Multi-band CNN architecture using adaptive frequency filter for acoustic event classification

Although Convolutional Neural Networks (CNNs) architecture based learning systems have shown impressive results in the performance of numerous classification tasks, their effectiveness has been limited in certain cases of acoustic based classification. This vulnerability is particularly evident in the acoustic event classification tasks using spectral features. For example, spectral based features may suffer from a typical normalization process when it is fed to a neural network for training since the magnitudes in high-frequency band are inadvertently attenuated even though they may yet contain useful discriminant features. Although some research efforts try to mitigate this problem by introducing a multi-band approach for attaining salient and stable features, it requires empirically preset frequency bands to separate the spectral features.
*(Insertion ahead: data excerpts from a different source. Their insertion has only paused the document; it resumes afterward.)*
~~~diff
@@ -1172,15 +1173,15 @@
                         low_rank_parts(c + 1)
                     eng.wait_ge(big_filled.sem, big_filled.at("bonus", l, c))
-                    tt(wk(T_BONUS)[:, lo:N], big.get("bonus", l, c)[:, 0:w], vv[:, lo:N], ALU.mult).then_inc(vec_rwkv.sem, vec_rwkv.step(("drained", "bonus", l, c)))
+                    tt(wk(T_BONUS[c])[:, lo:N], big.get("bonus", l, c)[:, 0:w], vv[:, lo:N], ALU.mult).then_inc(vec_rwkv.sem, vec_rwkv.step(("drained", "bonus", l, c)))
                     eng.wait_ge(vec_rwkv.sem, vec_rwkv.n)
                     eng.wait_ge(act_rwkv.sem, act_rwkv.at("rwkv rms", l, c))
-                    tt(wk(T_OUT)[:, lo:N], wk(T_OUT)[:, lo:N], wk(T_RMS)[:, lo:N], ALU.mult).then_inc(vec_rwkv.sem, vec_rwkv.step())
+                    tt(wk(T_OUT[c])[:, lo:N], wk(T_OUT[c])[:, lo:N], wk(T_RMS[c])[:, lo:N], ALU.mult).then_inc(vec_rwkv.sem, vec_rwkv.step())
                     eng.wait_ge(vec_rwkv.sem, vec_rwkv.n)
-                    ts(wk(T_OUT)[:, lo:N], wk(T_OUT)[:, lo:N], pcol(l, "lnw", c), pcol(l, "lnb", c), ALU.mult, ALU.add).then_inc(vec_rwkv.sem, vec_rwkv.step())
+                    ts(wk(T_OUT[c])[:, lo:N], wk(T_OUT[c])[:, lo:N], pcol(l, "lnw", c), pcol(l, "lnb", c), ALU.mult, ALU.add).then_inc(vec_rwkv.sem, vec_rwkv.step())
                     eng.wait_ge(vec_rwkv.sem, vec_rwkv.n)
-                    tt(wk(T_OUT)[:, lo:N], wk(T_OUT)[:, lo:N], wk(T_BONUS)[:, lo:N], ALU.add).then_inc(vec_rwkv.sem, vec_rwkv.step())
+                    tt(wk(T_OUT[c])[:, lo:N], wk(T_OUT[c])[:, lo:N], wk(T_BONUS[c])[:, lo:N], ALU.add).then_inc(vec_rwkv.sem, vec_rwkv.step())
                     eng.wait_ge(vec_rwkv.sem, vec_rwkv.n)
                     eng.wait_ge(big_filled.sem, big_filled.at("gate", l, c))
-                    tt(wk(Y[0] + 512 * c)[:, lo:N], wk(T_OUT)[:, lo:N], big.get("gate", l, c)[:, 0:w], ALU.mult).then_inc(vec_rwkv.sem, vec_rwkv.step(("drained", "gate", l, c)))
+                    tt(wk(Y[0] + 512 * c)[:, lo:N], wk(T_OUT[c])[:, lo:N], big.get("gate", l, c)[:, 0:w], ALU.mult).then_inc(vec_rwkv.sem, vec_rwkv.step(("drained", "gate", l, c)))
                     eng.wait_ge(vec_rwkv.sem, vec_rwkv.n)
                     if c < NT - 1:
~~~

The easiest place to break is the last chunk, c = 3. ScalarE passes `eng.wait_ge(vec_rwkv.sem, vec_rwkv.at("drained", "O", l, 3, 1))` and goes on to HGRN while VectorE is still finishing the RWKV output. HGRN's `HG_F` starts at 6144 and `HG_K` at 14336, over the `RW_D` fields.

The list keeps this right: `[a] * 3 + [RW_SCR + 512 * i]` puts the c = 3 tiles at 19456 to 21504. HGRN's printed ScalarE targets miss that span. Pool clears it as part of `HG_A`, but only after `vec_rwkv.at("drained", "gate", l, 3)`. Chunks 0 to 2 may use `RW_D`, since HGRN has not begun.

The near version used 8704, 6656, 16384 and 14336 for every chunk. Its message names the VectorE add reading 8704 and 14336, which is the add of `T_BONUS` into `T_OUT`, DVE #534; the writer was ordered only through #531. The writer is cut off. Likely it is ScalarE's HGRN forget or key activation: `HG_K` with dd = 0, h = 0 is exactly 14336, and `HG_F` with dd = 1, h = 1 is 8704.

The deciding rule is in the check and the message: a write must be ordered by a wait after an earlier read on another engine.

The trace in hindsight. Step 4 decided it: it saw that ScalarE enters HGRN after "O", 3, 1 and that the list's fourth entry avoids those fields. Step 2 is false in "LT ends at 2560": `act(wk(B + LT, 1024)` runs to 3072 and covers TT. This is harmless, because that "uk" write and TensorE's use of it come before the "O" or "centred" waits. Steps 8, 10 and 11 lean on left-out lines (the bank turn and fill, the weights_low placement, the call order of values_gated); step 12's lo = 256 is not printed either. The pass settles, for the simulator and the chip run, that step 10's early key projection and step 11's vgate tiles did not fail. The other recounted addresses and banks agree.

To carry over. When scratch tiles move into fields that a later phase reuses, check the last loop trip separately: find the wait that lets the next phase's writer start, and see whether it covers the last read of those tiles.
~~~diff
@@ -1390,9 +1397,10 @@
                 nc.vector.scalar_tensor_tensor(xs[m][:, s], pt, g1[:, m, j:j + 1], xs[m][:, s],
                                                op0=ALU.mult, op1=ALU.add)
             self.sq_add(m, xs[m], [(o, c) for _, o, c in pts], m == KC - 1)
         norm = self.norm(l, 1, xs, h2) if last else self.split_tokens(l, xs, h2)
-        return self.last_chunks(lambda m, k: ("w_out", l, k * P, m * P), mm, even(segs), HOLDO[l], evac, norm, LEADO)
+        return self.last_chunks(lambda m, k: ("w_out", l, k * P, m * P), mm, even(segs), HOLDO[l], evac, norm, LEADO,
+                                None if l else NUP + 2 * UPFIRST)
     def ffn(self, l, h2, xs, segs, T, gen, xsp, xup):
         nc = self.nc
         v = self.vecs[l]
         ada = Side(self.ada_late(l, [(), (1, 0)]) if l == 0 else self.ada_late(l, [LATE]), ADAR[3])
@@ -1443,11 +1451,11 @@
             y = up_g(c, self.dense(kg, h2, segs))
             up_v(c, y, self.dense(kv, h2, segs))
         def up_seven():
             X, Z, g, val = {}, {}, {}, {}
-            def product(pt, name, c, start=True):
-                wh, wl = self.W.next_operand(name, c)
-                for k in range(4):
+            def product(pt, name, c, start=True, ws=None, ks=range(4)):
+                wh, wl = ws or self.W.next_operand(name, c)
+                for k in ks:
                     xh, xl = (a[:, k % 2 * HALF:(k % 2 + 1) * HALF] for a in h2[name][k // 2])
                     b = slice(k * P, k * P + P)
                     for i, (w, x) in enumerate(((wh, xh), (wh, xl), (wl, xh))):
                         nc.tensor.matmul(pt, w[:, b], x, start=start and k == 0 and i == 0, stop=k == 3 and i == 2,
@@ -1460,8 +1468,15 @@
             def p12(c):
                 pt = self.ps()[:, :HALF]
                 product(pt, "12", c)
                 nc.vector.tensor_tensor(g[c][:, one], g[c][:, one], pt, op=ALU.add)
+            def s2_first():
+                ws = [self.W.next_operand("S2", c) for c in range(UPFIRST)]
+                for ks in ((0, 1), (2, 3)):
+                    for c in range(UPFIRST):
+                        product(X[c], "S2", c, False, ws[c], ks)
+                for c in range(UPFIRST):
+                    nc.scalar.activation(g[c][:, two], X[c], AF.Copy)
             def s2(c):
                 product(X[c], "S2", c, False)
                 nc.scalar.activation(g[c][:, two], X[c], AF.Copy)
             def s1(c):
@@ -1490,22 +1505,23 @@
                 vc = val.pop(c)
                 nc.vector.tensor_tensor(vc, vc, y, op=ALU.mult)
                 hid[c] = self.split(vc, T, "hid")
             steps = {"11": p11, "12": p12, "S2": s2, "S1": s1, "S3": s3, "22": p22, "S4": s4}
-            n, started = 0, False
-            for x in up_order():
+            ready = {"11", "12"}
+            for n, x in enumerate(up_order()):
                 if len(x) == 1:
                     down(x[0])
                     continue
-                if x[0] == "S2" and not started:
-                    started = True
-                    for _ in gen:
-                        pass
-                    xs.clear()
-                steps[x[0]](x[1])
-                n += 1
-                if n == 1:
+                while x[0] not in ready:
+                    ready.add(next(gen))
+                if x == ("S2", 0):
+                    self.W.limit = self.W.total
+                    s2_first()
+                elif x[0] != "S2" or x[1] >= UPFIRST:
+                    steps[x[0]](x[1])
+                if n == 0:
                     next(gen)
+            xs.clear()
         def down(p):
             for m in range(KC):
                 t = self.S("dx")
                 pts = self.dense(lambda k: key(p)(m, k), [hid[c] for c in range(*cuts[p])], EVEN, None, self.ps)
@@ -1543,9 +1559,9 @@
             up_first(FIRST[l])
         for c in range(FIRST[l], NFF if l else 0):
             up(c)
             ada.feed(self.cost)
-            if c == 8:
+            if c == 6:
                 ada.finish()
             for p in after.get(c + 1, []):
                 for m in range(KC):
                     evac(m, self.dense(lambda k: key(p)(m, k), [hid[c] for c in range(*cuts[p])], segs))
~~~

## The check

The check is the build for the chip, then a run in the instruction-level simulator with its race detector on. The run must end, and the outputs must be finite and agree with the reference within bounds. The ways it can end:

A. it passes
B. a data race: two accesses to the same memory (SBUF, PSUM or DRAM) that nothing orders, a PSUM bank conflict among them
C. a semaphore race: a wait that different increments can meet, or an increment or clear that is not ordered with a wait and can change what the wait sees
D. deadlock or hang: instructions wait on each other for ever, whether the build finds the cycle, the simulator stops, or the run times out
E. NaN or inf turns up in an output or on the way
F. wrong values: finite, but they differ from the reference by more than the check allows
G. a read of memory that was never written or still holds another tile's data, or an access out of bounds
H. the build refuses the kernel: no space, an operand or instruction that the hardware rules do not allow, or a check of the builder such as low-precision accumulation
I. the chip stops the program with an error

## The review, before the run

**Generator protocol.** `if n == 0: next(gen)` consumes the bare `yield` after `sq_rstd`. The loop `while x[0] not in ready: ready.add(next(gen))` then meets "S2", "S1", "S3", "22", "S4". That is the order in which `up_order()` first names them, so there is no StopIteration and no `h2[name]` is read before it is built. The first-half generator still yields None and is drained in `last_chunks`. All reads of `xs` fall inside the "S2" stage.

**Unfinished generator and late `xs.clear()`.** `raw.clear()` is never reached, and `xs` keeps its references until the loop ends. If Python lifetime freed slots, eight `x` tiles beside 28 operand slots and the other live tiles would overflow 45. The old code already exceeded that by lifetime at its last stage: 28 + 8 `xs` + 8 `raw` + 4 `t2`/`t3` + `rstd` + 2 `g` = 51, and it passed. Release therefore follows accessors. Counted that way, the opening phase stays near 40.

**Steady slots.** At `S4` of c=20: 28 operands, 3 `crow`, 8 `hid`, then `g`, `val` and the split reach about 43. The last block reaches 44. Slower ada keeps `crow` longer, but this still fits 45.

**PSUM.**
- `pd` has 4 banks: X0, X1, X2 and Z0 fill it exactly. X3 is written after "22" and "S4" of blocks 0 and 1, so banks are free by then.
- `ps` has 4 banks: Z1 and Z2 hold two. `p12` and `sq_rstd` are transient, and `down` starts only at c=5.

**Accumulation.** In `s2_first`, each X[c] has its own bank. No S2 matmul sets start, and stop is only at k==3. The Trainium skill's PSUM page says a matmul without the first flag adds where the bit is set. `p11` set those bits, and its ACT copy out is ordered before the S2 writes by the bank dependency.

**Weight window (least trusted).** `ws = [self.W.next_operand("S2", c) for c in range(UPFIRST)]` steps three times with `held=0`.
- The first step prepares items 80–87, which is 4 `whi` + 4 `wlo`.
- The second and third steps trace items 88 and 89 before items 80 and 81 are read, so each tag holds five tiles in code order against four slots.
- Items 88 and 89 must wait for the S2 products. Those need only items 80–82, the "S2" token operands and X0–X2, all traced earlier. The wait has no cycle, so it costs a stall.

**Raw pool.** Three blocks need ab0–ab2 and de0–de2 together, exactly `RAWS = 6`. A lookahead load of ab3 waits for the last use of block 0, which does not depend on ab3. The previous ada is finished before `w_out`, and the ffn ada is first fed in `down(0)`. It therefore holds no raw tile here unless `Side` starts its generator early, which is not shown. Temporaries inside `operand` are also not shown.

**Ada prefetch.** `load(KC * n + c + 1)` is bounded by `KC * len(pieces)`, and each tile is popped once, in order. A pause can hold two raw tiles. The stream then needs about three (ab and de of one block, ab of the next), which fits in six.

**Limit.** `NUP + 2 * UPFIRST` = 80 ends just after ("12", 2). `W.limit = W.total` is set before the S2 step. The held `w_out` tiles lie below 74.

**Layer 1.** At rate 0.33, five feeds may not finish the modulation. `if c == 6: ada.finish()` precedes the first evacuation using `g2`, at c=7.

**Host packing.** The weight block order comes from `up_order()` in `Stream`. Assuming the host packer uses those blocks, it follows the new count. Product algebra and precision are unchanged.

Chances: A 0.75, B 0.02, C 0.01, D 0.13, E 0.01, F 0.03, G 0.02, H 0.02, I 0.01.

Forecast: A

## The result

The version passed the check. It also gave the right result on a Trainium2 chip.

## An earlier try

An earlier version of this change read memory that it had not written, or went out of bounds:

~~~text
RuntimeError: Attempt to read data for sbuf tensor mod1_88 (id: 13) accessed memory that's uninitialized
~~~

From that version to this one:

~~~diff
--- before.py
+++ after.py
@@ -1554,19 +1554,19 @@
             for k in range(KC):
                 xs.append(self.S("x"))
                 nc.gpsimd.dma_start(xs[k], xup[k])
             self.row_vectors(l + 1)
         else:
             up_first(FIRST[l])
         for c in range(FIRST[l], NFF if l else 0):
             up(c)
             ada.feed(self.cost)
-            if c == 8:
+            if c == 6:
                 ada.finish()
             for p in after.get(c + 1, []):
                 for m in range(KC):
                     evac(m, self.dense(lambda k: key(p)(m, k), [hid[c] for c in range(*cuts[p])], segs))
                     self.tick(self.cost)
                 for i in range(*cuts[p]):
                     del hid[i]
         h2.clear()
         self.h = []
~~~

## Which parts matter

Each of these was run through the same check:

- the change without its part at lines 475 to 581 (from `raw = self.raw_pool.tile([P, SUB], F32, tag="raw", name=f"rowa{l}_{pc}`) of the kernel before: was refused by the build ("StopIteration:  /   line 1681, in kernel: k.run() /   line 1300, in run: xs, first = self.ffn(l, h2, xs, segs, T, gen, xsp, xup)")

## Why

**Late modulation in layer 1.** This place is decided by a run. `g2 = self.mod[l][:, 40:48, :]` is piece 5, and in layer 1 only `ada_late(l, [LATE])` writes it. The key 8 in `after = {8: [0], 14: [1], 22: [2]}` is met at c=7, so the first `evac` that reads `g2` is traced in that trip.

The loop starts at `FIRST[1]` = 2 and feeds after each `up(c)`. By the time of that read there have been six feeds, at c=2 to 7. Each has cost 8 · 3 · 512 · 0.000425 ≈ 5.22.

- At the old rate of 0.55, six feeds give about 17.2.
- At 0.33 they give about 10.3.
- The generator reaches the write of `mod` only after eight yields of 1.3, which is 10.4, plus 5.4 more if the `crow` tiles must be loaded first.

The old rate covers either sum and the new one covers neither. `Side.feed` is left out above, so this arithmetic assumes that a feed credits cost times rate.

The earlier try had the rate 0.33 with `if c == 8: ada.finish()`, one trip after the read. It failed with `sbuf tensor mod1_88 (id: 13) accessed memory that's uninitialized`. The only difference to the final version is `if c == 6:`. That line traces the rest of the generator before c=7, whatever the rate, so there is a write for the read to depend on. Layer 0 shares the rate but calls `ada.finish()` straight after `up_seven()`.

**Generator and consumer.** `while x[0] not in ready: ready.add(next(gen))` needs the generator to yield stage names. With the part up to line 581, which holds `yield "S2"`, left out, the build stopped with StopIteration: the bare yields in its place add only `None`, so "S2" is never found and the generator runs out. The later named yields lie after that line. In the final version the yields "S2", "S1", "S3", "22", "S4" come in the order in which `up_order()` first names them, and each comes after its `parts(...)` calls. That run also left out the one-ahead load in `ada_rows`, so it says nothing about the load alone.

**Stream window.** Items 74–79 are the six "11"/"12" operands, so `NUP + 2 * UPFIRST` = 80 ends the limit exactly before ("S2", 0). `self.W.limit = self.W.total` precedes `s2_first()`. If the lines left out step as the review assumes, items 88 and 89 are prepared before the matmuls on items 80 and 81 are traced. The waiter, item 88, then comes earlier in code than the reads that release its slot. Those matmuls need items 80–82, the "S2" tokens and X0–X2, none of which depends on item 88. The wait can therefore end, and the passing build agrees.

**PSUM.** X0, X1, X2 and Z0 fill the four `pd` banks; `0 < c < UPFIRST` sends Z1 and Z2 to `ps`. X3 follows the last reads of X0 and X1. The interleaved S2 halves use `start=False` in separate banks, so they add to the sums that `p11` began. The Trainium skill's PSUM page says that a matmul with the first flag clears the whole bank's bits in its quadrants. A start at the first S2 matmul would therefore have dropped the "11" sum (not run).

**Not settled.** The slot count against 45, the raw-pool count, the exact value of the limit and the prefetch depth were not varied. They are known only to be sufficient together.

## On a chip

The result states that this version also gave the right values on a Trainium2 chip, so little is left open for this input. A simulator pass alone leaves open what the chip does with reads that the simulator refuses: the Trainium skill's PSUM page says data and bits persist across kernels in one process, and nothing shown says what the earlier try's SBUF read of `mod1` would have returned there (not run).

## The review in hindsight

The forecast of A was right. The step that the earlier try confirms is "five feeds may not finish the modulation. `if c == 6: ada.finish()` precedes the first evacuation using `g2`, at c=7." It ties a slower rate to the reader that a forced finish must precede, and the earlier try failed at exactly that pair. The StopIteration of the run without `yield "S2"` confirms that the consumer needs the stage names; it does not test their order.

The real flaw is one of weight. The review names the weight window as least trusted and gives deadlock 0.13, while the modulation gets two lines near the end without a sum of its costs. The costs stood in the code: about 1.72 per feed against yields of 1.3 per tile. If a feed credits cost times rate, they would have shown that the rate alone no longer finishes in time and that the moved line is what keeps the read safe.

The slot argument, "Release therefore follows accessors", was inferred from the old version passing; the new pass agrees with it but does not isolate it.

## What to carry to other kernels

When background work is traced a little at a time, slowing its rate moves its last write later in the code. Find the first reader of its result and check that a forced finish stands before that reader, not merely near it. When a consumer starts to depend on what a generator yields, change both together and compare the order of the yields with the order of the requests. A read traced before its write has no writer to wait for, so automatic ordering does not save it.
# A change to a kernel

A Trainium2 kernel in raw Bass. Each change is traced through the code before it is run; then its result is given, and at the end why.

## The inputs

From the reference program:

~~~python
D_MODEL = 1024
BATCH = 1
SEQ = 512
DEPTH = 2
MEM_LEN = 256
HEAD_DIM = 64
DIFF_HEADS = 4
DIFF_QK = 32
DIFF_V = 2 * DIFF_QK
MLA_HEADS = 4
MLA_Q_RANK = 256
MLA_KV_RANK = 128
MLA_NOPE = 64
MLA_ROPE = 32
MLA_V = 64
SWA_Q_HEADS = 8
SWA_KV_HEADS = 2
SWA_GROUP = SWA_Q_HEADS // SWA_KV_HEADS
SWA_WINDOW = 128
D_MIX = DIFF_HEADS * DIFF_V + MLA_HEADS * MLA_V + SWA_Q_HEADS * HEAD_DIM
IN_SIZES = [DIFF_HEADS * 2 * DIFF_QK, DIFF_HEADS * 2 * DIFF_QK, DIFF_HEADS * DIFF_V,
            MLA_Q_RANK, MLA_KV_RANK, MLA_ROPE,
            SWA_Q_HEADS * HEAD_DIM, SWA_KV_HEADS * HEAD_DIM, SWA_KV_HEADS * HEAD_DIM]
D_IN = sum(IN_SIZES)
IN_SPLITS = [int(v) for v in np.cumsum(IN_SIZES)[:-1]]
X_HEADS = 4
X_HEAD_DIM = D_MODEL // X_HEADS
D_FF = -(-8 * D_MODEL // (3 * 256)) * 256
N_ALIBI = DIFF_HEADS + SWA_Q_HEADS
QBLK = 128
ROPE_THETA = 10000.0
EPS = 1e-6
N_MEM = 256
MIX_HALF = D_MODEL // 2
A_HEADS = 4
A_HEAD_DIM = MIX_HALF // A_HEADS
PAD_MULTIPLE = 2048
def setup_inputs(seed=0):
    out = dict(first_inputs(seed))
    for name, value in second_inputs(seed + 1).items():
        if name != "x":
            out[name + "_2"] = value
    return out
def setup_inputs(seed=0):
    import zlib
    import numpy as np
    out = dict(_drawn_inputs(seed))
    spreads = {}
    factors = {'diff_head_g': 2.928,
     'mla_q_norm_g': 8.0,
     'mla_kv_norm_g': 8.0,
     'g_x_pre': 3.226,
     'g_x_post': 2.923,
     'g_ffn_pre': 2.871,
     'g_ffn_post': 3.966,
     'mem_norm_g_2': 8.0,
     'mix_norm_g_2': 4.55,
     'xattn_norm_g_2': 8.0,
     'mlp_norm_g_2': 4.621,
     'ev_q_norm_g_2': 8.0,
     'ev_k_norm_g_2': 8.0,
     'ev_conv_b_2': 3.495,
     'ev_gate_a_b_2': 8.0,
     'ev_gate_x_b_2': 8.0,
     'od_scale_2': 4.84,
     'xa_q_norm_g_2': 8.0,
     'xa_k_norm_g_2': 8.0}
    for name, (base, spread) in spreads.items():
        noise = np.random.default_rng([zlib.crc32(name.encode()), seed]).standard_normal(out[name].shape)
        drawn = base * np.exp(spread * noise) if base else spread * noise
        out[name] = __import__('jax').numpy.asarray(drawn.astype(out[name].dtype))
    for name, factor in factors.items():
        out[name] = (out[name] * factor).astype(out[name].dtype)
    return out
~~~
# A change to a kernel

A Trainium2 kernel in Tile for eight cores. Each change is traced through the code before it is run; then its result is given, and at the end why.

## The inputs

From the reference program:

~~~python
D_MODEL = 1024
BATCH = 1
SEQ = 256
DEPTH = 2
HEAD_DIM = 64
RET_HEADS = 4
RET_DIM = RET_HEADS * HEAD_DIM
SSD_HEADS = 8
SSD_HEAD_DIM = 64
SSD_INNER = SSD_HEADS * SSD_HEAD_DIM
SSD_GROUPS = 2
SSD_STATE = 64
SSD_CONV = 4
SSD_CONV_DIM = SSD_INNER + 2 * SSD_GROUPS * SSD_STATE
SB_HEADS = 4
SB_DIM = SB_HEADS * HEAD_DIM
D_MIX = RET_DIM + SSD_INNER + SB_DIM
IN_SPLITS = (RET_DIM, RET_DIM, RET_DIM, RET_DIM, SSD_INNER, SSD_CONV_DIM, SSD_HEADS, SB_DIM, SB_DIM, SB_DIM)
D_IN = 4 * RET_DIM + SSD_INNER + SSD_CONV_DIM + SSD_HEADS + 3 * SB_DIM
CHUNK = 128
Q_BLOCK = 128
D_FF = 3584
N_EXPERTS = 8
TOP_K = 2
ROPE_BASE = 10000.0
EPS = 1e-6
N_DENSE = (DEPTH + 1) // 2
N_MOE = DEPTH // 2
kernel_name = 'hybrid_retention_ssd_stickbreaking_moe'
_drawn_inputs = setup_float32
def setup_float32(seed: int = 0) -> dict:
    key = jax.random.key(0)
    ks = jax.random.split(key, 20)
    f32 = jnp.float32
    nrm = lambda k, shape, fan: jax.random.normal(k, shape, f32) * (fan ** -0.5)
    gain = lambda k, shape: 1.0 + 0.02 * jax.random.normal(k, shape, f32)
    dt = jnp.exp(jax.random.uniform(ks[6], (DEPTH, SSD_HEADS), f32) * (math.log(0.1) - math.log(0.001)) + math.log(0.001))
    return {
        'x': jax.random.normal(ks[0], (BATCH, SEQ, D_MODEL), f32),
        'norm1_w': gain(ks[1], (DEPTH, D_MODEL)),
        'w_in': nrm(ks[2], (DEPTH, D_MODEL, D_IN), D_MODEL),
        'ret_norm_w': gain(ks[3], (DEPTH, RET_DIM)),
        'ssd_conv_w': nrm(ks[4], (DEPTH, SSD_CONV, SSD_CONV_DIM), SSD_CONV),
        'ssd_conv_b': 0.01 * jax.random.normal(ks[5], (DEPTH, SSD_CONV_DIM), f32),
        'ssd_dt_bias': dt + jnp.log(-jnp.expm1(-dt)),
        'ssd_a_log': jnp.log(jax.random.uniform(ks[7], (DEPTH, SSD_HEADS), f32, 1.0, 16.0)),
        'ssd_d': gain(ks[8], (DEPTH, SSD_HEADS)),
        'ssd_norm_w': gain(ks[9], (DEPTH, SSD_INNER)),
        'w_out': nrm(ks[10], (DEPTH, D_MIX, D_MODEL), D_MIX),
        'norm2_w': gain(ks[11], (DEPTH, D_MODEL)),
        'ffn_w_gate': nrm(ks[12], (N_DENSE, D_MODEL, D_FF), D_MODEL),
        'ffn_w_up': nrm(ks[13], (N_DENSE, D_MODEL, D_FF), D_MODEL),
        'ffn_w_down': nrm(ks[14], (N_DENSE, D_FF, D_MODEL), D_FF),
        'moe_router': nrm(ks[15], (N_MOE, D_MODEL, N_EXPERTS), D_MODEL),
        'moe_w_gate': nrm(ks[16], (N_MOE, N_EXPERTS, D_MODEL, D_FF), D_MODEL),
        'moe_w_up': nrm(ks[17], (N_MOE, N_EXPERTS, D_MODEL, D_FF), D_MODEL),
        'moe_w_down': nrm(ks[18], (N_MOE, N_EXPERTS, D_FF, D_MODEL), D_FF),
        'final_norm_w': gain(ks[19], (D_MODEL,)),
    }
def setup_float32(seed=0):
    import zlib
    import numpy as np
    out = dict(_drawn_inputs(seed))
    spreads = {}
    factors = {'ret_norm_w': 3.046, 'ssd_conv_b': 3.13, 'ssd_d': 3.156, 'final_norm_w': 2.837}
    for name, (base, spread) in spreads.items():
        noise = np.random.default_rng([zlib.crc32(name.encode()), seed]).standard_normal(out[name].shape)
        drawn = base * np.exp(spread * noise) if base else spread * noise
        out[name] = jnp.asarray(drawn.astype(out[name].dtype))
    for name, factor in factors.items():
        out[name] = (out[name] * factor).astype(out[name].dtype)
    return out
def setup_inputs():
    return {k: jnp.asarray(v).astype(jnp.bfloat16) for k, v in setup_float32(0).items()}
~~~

Being heuristic, however, this process is difficult to ensure the consistency required for high correlation between manually separated features and good classification performance. In this paper, we propose a novel filter parameter modeling framework performing optimized frequency sub-band separation via CNN based end-to-end training for achieving high acoustic event classification performance. In particular, the filter response characteristics, namely, cut-off frequencies and damping ratio for roll off are considered as added learning parameters to the CNN architecture for the proposed end-to-end learning framework so that the filter's frequency response is optimized for producing salient features. The proposed training process is shown to not only automatically select the filter parameters for multi-band frequency separation but also guarantee high correlation between the resulting sub-band features and accurate classification performance.